- [Exercise]: This exercise calls for every line of the listing below that contains the word "turns".

________________________________________

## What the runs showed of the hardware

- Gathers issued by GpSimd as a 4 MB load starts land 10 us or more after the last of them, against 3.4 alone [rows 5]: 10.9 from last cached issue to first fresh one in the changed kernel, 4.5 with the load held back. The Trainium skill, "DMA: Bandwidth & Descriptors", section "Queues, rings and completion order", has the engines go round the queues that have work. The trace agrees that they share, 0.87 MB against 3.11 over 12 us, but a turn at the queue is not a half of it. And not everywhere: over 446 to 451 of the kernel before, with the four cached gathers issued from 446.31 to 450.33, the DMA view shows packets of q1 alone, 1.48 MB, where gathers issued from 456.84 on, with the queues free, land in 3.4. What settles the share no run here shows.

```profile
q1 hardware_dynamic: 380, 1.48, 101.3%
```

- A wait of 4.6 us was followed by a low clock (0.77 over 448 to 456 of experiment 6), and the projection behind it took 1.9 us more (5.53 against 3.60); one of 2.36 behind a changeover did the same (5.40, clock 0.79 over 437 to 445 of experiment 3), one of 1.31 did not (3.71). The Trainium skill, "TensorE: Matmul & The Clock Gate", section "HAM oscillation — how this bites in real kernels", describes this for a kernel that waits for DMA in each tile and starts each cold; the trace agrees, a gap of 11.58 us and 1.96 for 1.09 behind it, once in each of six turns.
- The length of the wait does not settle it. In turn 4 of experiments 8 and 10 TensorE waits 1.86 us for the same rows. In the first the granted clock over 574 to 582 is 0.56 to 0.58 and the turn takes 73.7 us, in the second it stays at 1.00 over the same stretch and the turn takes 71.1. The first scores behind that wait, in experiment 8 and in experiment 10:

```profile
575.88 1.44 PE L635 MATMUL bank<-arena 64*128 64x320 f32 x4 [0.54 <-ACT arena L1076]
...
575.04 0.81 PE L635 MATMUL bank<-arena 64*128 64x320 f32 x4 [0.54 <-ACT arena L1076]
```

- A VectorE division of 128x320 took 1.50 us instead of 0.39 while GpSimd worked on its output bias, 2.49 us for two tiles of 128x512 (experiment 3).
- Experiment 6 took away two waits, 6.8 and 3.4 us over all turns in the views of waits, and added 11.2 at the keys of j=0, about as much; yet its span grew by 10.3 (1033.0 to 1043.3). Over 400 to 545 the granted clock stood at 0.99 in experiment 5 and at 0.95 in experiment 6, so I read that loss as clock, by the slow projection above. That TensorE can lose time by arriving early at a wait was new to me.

________________________________________

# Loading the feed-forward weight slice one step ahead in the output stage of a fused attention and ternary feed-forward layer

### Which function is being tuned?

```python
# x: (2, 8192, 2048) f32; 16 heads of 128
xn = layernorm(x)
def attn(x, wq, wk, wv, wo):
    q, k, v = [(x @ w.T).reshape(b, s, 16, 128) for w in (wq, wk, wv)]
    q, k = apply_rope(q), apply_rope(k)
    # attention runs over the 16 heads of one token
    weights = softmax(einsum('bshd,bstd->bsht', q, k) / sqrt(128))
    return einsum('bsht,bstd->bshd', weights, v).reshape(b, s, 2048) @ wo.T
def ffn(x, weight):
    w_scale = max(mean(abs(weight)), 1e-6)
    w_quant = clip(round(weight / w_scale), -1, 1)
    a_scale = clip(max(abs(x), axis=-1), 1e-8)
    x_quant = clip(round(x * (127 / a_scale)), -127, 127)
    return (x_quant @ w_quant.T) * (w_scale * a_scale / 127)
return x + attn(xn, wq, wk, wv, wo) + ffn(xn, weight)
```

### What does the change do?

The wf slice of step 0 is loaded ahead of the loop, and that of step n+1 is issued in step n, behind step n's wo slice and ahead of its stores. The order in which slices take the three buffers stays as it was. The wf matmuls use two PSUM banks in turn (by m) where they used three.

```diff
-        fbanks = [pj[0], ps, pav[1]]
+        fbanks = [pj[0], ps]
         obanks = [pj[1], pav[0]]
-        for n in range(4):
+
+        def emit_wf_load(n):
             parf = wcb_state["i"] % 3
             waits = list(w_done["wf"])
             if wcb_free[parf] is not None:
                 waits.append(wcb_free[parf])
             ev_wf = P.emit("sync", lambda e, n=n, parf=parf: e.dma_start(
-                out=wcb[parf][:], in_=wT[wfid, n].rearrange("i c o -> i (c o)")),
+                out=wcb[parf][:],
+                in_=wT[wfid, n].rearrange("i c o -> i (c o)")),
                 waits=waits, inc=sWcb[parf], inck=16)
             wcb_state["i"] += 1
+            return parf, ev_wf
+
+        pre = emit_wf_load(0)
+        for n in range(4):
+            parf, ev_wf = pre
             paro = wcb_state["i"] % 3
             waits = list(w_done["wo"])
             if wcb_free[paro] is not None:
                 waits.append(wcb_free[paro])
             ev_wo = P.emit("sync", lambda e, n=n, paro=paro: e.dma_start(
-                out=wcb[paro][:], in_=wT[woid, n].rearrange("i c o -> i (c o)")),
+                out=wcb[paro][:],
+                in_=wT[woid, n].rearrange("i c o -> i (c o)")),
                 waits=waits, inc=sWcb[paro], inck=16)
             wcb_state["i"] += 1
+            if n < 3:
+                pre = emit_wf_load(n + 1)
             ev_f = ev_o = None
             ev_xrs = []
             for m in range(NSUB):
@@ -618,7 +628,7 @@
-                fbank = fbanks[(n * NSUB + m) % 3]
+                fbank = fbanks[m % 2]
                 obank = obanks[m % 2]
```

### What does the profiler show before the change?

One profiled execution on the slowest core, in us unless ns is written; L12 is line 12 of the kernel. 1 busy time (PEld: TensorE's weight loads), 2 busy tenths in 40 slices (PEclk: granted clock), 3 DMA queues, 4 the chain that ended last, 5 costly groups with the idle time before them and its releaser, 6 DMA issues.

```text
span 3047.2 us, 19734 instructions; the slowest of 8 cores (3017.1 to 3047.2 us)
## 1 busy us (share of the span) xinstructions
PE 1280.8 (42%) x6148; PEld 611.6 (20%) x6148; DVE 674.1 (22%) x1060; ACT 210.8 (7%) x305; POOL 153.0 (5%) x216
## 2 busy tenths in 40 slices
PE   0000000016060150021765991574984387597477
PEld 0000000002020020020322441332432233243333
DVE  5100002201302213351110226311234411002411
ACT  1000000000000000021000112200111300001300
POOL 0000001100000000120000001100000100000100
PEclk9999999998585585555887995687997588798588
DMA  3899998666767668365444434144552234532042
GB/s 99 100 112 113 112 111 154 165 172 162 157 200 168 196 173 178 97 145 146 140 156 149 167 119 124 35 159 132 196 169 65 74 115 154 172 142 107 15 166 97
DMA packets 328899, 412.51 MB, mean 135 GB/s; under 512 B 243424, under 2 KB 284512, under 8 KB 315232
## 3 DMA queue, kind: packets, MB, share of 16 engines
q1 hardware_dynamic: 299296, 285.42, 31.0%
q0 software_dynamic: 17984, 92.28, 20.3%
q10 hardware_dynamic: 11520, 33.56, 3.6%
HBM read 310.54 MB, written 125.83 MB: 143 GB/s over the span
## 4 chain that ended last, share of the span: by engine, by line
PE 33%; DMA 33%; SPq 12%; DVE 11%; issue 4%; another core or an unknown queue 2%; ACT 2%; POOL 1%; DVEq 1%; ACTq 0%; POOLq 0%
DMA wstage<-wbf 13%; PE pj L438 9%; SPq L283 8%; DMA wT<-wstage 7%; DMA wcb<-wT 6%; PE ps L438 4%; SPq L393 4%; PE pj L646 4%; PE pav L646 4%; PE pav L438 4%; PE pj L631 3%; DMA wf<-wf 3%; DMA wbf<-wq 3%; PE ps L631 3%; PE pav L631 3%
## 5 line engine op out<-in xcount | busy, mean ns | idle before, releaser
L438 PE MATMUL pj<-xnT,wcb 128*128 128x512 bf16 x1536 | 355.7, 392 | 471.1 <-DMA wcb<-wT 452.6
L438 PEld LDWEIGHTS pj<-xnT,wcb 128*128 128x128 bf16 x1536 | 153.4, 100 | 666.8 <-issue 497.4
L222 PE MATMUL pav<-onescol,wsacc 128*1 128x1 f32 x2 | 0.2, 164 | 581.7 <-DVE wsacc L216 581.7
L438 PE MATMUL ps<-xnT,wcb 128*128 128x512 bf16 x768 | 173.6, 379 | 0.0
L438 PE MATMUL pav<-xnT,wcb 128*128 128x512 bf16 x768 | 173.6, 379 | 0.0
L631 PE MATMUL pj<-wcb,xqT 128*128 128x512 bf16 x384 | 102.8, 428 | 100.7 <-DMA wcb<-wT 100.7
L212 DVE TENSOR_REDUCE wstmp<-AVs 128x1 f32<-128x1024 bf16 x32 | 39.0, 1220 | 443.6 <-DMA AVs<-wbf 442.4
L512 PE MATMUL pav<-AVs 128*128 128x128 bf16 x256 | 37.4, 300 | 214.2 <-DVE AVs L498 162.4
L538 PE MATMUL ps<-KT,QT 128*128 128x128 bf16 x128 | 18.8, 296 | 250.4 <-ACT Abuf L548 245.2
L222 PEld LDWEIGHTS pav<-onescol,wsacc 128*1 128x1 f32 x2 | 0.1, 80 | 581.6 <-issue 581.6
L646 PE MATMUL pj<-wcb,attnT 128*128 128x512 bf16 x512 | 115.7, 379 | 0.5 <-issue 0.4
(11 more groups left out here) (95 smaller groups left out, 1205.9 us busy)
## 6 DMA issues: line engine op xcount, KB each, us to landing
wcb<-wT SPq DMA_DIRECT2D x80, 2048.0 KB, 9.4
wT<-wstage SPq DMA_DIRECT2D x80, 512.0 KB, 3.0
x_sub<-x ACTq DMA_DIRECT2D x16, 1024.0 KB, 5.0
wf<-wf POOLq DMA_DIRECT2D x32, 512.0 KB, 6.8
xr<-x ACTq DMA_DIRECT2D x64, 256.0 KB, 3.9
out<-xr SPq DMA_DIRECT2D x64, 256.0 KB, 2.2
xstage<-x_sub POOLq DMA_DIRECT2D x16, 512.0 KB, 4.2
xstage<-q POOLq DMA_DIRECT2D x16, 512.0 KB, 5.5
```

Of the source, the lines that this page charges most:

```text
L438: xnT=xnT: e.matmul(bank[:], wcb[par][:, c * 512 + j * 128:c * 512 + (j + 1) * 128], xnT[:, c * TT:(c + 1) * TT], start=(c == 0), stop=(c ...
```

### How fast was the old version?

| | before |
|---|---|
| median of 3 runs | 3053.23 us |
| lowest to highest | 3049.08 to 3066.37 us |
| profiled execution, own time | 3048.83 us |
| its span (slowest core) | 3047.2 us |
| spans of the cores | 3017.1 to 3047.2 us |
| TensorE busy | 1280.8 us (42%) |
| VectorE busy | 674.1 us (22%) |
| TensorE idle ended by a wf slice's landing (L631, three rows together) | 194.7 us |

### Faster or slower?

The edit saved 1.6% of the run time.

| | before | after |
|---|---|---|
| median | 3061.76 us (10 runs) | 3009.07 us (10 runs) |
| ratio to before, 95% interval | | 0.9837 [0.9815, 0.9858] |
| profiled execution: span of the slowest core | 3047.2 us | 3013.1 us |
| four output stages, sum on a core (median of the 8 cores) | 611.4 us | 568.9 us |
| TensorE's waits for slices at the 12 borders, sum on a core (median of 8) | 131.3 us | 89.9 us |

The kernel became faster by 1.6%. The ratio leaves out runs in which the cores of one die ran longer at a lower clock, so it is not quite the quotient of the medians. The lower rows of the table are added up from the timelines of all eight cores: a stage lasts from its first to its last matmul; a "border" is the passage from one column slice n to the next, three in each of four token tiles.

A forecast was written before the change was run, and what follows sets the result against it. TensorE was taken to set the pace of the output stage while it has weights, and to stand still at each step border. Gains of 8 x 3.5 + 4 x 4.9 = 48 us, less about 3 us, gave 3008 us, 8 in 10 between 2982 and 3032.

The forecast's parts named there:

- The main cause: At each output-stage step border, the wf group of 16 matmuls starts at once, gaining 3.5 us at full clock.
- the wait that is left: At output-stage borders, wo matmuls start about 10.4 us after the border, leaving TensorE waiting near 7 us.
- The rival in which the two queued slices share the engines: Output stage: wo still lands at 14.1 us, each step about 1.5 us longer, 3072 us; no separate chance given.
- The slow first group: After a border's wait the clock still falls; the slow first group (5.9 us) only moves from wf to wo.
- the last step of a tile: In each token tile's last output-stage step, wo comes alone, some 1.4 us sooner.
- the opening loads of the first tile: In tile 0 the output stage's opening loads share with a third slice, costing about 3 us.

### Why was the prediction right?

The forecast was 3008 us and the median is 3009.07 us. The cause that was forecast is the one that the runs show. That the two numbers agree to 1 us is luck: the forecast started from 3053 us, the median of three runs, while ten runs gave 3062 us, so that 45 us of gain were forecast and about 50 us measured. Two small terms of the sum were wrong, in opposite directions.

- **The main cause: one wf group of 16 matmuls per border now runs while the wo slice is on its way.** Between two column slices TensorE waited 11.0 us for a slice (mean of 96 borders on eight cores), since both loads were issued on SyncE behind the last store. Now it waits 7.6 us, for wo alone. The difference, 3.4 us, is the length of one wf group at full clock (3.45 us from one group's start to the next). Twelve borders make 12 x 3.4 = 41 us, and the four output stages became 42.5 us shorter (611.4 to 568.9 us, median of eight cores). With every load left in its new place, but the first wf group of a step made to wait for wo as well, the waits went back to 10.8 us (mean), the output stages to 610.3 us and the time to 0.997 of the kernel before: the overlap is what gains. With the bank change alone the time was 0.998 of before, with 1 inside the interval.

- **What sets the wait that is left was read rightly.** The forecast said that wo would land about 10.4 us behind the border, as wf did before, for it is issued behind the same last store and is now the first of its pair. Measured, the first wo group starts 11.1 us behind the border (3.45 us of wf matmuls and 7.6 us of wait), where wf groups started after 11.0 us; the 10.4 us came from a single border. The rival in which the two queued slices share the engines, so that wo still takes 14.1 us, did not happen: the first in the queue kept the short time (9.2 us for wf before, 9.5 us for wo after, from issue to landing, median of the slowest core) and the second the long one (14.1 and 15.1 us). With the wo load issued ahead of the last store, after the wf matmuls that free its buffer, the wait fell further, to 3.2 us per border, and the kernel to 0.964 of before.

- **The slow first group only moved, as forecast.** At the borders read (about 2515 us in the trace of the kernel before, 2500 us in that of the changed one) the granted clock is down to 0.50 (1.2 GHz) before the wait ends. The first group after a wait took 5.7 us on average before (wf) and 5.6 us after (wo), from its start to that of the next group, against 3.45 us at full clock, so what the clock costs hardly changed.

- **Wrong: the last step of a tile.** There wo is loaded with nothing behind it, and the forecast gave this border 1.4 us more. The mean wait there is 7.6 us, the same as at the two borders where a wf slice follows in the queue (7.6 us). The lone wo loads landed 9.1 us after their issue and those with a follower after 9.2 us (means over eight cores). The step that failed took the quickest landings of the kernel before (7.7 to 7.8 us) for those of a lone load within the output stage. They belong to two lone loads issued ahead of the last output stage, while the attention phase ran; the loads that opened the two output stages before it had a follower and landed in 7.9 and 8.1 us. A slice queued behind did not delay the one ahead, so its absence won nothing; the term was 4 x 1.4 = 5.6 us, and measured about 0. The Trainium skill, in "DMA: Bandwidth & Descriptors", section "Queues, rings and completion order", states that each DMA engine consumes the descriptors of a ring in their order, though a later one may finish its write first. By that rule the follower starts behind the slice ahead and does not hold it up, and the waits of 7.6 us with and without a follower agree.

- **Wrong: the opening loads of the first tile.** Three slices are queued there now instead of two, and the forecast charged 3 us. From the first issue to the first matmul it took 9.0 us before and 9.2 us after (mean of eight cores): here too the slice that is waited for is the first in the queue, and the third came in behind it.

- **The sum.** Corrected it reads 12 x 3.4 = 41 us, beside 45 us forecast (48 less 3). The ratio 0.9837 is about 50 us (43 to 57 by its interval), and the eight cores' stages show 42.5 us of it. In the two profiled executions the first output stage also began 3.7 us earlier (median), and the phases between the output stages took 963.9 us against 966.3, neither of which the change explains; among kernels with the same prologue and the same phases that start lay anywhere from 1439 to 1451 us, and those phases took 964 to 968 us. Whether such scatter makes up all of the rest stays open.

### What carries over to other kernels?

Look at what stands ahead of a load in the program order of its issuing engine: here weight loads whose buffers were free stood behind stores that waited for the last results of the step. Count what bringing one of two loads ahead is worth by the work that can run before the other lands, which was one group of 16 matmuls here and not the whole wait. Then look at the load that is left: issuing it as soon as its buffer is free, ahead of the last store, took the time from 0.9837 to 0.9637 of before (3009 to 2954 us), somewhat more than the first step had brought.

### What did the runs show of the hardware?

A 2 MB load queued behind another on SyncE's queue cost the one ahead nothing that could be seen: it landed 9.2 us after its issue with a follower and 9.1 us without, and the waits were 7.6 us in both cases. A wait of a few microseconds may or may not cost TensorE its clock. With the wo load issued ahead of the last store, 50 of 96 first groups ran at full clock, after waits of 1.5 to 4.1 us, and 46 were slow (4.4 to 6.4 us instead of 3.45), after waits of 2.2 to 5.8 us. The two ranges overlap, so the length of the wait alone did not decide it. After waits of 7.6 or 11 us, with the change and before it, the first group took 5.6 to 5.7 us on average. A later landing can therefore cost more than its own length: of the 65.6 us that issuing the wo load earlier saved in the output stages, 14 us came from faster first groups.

________________________________________

- [Result below]:
- A wait of 4.6 us was followed by a low clock (0.77 over 448 to 456 of experiment 6), and the projection behind it took 1.9 us more (5.53 against 3.60); one of 2.36 behind a changeover did the same (5.40, clock 0.79 over 437 to 445 of experiment 3), one of 1.31 did not (3.71). The Trainium skill, "TensorE: Matmul & The Clock Gate", section "HAM oscillation — how this bites in real kernels", describes this for a kernel that waits for DMA in each tile and starts each cold; the trace agrees, a gap of 11.58 us and 1.96 for 1.09 behind it, once in each of six turns.
- Experiment 6 took away two waits, 6.8 and 3.4 us over all turns in the views of waits, and added 11.2 at the keys of j=0, about as much; yet its span grew by 10.3 (1033.0 to 1043.3). Over 400 to 545 the granted clock stood at 0.99 in experiment 5 and at 0.95 in experiment 6, so I read that loss as clock, by the slow projection above. That TensorE can lose time by arriving early at a wait was new to me.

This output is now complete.